[WORK REQUIRED]: Needed from the data below: every line from the one with "The account below" up to and including the one with "about the size.**", repeated exactly and with nothing else.

<<<<

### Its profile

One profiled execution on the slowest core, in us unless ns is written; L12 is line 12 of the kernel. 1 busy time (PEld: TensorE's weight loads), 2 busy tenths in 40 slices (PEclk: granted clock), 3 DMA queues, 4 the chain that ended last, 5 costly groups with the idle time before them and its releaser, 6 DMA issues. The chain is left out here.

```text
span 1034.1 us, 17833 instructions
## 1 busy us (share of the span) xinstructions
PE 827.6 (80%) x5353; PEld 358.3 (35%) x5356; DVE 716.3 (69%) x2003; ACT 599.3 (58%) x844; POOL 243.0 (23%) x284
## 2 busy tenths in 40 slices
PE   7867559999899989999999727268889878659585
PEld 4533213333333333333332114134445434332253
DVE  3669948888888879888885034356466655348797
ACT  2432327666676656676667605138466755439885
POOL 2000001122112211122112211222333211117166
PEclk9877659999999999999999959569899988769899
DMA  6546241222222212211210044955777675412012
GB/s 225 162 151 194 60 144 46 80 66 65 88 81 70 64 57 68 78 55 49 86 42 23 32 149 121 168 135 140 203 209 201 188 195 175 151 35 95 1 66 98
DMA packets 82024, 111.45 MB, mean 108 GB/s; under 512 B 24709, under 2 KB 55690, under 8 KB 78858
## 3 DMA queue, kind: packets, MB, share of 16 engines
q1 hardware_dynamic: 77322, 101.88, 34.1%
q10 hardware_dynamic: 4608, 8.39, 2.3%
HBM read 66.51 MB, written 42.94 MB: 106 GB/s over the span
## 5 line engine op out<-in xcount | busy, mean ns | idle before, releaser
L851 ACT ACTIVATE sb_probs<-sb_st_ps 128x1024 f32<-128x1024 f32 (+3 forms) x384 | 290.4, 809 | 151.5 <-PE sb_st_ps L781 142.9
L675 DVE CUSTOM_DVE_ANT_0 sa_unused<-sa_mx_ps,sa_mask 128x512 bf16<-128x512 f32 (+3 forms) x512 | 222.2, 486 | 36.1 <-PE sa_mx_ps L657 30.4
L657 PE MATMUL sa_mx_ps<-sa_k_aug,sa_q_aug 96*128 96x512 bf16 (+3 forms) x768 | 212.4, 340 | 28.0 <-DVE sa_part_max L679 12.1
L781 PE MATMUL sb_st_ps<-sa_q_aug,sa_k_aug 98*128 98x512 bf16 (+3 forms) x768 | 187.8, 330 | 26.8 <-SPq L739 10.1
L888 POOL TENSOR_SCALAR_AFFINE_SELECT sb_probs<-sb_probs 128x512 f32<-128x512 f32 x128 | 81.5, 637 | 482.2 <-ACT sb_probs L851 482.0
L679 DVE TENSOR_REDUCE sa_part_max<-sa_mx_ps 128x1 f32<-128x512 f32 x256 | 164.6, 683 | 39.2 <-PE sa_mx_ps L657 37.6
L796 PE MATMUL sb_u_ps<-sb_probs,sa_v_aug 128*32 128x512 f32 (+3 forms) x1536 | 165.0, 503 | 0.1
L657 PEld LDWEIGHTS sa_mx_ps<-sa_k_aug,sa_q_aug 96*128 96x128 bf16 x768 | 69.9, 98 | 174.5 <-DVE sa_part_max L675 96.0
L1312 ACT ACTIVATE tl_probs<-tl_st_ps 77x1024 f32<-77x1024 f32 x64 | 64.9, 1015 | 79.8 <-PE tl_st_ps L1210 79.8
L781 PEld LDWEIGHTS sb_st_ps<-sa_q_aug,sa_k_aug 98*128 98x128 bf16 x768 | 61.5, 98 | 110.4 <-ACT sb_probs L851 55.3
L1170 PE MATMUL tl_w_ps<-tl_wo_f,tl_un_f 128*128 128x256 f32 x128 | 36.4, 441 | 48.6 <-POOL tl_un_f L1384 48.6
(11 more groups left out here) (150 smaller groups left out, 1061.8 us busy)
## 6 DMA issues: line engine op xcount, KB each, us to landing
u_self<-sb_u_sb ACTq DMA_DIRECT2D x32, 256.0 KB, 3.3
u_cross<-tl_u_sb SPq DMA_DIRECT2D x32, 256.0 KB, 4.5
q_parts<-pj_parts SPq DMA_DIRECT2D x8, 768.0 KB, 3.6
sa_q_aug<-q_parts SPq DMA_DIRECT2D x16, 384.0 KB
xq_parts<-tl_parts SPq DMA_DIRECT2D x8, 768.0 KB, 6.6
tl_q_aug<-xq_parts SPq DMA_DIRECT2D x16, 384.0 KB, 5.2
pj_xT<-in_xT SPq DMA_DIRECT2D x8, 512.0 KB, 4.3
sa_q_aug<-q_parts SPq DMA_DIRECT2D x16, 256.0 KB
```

>>>>
<<<<

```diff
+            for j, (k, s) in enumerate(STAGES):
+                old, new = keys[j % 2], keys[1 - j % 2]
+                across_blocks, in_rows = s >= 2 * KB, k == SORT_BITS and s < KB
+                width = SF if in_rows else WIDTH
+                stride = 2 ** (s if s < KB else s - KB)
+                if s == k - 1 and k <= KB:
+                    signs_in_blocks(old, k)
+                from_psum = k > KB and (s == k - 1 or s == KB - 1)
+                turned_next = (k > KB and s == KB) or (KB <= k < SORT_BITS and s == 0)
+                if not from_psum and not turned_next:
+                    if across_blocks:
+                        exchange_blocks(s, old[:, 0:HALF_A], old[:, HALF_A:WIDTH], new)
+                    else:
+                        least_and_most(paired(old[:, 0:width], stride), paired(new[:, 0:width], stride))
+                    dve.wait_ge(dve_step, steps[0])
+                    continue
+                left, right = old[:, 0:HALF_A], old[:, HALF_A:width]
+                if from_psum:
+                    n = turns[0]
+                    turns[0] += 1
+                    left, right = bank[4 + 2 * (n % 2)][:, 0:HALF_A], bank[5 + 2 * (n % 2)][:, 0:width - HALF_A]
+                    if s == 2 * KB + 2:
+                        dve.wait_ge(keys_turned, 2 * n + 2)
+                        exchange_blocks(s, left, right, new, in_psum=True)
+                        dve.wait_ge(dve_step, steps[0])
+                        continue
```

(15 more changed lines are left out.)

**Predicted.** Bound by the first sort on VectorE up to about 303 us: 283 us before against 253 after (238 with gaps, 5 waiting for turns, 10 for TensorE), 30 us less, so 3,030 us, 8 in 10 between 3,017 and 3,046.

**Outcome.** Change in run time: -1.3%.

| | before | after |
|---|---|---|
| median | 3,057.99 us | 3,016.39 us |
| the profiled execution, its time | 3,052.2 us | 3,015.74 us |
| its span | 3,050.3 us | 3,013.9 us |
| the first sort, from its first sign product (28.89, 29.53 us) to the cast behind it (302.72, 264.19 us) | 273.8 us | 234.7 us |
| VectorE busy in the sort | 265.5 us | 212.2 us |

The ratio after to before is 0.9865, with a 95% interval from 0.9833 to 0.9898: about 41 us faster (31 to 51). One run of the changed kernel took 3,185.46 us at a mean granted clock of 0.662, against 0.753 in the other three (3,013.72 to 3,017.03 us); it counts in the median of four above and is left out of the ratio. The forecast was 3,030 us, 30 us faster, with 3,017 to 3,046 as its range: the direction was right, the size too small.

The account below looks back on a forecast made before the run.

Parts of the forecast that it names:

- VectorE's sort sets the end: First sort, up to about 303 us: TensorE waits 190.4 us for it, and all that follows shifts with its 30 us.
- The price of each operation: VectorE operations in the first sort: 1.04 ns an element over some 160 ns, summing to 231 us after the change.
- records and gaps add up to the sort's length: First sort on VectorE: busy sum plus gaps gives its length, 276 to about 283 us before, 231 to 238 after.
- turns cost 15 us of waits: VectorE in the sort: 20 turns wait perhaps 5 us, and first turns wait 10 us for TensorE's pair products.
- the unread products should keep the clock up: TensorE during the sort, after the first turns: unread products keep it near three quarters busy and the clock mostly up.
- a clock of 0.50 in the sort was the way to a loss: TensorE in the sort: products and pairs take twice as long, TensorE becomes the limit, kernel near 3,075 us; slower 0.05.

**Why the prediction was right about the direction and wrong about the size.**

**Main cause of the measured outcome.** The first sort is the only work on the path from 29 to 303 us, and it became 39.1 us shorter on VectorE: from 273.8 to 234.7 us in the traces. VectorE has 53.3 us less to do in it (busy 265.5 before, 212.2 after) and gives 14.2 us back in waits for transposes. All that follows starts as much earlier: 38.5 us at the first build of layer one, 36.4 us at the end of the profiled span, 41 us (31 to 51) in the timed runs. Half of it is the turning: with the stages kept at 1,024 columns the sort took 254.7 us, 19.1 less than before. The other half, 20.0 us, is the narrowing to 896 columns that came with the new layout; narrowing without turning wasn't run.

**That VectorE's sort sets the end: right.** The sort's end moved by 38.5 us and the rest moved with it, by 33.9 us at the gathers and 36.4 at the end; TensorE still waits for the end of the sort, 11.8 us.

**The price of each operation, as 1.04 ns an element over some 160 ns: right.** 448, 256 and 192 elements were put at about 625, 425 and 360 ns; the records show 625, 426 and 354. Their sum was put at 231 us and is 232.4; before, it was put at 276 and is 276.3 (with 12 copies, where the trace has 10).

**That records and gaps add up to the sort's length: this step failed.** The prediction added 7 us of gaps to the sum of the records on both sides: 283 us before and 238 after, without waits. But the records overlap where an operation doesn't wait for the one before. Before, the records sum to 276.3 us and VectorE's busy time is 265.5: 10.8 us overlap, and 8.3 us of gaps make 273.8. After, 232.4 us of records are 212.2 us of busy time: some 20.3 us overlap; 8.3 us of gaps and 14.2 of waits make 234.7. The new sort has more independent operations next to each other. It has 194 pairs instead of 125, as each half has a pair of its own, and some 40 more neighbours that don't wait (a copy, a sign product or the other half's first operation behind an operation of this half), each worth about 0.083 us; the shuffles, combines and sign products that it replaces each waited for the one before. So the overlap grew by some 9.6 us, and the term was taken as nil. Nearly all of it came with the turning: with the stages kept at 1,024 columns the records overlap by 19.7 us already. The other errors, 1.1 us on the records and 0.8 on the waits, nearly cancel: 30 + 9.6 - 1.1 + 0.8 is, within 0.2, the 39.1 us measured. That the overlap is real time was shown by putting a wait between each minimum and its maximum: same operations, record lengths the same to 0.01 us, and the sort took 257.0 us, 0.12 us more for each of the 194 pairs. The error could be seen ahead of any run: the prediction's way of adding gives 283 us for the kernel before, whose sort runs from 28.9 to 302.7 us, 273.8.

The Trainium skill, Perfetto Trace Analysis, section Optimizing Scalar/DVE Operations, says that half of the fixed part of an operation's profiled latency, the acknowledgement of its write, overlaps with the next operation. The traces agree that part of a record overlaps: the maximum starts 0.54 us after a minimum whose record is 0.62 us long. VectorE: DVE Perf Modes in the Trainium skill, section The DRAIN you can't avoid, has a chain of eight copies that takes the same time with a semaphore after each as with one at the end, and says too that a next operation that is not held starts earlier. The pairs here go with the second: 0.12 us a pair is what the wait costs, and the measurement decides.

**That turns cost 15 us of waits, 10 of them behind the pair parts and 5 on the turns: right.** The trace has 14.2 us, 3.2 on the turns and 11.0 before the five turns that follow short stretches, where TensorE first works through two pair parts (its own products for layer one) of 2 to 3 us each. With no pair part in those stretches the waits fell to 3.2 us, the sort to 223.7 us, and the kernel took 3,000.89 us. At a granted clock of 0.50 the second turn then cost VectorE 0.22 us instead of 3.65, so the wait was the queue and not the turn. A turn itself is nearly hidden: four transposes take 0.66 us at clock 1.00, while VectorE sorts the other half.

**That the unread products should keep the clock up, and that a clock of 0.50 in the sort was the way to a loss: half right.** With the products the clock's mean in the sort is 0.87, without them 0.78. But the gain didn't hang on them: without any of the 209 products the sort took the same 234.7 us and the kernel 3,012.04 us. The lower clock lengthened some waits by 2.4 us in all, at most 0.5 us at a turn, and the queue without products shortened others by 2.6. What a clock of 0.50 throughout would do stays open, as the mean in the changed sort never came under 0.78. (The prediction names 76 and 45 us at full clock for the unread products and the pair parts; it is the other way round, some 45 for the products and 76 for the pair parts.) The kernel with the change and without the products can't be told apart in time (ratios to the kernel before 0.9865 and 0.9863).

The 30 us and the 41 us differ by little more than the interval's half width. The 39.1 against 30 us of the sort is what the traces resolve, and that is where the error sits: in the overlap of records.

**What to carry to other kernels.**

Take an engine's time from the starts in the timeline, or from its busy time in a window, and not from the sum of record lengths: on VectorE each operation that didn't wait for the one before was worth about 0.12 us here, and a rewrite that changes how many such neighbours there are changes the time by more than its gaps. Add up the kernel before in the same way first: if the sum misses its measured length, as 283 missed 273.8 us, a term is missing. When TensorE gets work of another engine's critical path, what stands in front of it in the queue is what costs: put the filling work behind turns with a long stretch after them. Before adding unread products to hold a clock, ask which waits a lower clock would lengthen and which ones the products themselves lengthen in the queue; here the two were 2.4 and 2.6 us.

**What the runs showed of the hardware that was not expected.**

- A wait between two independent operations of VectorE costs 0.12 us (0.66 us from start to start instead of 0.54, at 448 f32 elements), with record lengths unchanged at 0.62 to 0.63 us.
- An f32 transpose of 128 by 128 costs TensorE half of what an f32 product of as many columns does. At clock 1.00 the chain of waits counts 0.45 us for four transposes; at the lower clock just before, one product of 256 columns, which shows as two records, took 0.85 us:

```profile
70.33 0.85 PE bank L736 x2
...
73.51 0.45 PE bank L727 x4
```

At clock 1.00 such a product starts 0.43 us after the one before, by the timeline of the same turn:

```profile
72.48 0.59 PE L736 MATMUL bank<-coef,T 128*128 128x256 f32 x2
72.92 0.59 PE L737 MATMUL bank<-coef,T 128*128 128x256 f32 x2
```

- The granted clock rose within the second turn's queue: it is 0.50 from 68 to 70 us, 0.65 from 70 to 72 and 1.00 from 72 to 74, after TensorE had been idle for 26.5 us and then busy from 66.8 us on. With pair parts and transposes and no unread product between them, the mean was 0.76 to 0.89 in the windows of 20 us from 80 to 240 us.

>>>>

[SOLUTION TO THIS EXERCISE]:
The account below looks back on a forecast made before the run.

Parts of the forecast that it names:

- VectorE's sort sets the end: First sort, up to about 303 us: TensorE waits 190.4 us for it, and all that follows shifts with its 30 us.
- The price of each operation: VectorE operations in the first sort: 1.04 ns an element over some 160 ns, summing to 231 us after the change.
- records and gaps add up to the sort's length: First sort on VectorE: busy sum plus gaps gives its length, 276 to about 283 us before, 231 to 238 after.
- turns cost 15 us of waits: VectorE in the sort: 20 turns wait perhaps 5 us, and first turns wait 10 us for TensorE's pair products.
- the unread products should keep the clock up: TensorE during the sort, after the first turns: unread products keep it near three quarters busy and the clock mostly up.
- a clock of 0.50 in the sort was the way to a loss: TensorE in the sort: products and pairs take twice as long, TensorE becomes the limit, kernel near 3,075 us; slower 0.05.

**Why the prediction was right about the direction and wrong about the size.**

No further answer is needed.